子供の英語で「読む」「書く」を教えるのはいつから?

聞いて話すから始めた子供の英語。いつ頃から読んだり書いたりの練習を始めればいいのでしょうか。

英語と日本語の違いを意識する

子供の英語では、いつから読み書きを教えればいいのでしょうか?

ネイティブの子供がどうやって読み書きを覚えるのかご紹介します。

子供の英語では、「聞く」「話す」が何よりも先に来るのは、私たちが日本語を習得していくプロセスを考えれば想像つきます。しかし、「読む」「書く」はいつから、どのように導入していくといいのでしょう。

「あ」と書いて「a」と音を出す日本語では、五十音表を読めるようにさえなれば、基本的に平仮名だけの文章は読めるようになります。一方、英語は、アルファベット表を読めるようになっただけでは文章を読めるようにはなりません。

そこで、ネイティブの子供たちがどのようにして読み書きを覚えていくのか、ある英語圏の小学校の例をご紹介しましょう。

フォニックスで英語を身につける、ネイティブの子供たち

ネイティブの子供たちは、4~5歳でプリスクールが始まる頃から、本格的にアルファベットの読み書きを習い始めます。また同時に、音読の練習も始まります。

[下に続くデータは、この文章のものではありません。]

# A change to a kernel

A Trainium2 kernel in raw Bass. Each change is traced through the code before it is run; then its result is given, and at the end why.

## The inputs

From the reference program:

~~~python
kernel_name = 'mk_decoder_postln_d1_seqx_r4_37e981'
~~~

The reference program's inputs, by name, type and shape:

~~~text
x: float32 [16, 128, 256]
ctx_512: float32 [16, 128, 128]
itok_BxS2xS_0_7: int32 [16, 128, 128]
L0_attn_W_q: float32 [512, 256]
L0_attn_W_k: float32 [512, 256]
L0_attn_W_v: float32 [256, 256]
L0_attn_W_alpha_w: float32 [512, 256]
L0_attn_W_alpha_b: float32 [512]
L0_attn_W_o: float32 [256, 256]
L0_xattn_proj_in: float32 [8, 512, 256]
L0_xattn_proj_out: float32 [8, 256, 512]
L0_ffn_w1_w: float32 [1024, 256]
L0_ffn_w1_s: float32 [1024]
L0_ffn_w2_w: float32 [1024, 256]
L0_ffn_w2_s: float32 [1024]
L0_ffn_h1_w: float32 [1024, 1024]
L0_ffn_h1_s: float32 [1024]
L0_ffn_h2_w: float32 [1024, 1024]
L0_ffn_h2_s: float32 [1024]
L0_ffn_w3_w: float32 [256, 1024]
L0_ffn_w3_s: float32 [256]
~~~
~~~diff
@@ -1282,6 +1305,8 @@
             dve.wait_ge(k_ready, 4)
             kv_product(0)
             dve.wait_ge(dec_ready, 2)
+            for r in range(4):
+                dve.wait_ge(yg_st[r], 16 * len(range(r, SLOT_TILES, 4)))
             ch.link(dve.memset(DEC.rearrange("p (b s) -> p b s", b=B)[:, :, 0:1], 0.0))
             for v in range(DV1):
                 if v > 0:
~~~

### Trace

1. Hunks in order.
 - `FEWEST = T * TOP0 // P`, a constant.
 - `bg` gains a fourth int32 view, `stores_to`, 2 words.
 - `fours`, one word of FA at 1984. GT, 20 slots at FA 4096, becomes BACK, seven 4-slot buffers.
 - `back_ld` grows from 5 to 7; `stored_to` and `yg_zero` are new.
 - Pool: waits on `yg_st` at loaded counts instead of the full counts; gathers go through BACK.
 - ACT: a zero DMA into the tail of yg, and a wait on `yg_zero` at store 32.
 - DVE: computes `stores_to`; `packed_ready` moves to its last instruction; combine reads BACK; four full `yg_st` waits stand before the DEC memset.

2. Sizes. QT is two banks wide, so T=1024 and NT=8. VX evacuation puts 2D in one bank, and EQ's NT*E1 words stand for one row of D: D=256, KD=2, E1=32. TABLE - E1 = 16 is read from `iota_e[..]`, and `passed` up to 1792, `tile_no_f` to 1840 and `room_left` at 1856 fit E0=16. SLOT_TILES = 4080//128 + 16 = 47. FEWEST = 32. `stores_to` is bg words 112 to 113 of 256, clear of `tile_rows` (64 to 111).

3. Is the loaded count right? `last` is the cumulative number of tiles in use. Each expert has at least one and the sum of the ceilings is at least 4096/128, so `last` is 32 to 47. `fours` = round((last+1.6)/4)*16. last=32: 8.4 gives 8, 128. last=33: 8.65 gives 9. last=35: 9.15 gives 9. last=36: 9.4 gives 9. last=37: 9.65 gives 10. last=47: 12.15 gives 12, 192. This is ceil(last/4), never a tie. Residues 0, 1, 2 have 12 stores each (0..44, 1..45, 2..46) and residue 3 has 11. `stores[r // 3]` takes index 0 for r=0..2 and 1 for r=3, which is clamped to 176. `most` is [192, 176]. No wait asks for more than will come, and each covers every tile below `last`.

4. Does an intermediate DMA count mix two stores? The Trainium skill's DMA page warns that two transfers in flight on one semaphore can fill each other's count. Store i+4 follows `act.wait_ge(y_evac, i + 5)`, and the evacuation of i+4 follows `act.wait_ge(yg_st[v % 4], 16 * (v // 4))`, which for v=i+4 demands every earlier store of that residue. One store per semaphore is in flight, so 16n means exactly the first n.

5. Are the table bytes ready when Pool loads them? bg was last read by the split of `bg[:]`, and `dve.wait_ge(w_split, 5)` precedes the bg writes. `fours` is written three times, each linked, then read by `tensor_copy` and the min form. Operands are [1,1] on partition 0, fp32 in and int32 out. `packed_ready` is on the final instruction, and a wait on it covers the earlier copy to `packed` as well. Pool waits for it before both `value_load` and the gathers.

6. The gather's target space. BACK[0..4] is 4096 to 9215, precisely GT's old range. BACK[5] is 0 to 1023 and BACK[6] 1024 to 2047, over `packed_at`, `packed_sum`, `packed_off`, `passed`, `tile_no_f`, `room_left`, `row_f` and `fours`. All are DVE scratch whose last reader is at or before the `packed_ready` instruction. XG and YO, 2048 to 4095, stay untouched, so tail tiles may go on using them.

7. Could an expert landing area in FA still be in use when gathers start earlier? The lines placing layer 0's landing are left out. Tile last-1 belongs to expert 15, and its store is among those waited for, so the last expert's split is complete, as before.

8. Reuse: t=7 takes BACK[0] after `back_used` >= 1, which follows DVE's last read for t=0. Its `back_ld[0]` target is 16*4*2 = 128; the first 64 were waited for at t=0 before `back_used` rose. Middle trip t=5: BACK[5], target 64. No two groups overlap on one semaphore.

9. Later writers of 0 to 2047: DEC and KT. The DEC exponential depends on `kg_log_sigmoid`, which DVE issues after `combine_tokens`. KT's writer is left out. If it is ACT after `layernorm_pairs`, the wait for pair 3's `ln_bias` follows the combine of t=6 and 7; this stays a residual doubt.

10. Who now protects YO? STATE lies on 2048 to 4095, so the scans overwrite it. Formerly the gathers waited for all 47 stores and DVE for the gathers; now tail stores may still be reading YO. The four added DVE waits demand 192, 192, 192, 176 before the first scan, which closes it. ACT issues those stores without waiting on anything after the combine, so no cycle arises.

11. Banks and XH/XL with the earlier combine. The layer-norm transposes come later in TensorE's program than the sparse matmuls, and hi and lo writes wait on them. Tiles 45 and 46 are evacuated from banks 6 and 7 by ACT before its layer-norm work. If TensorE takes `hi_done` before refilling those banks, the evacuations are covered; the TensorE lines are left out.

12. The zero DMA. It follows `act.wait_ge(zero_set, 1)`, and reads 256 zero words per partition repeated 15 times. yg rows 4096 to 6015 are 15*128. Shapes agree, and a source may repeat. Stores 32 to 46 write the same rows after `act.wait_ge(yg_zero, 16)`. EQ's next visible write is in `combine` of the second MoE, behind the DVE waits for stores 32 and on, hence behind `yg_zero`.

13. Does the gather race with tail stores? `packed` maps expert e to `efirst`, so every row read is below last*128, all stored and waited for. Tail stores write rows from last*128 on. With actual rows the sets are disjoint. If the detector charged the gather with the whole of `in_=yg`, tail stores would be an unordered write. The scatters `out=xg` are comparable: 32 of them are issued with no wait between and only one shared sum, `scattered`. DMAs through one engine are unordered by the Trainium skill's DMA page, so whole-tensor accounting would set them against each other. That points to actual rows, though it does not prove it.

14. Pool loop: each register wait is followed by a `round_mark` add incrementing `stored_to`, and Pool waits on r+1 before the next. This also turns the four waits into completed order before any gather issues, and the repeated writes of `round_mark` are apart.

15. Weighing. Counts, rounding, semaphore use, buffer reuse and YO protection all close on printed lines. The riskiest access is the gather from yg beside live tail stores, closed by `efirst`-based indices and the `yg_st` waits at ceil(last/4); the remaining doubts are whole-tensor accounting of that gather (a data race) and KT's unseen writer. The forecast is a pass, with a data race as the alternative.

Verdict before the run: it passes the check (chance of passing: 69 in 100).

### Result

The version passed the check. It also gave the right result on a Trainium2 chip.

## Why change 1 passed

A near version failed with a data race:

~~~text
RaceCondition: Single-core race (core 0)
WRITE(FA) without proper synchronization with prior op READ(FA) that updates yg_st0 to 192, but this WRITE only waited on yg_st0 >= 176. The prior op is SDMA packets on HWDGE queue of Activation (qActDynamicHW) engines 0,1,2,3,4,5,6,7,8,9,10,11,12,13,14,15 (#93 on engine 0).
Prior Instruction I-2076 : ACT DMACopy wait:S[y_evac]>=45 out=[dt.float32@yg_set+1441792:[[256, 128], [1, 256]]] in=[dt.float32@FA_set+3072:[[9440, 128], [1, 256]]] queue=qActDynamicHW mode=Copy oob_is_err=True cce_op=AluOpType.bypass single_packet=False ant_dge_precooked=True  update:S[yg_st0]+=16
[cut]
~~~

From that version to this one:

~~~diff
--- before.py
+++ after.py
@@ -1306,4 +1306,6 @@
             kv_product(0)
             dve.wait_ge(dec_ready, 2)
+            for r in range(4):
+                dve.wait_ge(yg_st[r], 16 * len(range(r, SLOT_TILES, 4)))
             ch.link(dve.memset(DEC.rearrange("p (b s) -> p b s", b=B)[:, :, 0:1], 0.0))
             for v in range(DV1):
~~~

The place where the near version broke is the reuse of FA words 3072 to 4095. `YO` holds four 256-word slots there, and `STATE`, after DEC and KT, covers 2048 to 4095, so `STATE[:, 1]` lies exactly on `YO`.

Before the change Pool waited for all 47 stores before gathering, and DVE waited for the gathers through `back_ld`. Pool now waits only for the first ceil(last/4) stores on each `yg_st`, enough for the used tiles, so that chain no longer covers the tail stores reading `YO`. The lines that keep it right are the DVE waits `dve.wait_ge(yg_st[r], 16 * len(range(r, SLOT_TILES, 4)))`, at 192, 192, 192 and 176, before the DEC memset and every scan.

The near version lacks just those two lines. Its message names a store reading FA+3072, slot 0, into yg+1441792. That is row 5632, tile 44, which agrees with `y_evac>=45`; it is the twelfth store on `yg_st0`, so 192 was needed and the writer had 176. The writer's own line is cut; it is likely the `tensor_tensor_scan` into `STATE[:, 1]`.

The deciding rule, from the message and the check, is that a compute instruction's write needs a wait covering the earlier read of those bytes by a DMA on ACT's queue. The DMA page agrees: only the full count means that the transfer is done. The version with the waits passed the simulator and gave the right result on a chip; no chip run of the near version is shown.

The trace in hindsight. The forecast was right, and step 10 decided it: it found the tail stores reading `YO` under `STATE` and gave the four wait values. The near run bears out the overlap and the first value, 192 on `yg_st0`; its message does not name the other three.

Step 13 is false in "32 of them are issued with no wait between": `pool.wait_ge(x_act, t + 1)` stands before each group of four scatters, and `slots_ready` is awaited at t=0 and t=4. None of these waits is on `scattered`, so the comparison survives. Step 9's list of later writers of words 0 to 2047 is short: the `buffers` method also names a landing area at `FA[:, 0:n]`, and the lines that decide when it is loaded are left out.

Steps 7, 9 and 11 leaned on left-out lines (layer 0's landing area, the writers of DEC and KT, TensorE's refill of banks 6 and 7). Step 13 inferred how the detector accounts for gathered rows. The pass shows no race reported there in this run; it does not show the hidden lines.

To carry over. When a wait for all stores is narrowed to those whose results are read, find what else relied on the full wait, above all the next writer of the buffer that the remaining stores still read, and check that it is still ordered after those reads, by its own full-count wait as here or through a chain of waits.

この時期から小学校1~2年生頃まで、子供には毎日、英語で音読する宿題が出されます。レベル別になった音読用の薄い教材本を学校が貸し出してくれるので、子供たちは能力に合った本の中から好きな内容を選んで、家で音読します。当然、それにはネイティブスピーカーの親のサポートが不可欠で、子供が正しく読めるよう促したり、発音を矯正してあげたりする必要があります。いわゆる、フォニックス(Phonics)です。

書く練習は、小学校1~3年生頃に単語の書き取りの形でします。今週の単語という形で毎週月曜日に20語くらい出され、金曜日にその書き取りテストがあるので、間違いなく書けるよう家で練習します。きちんとこの宿題をさせ、正しく書けたかをチェックするのは親の役割です。4年生くらいになると、単語の書き取りはありません。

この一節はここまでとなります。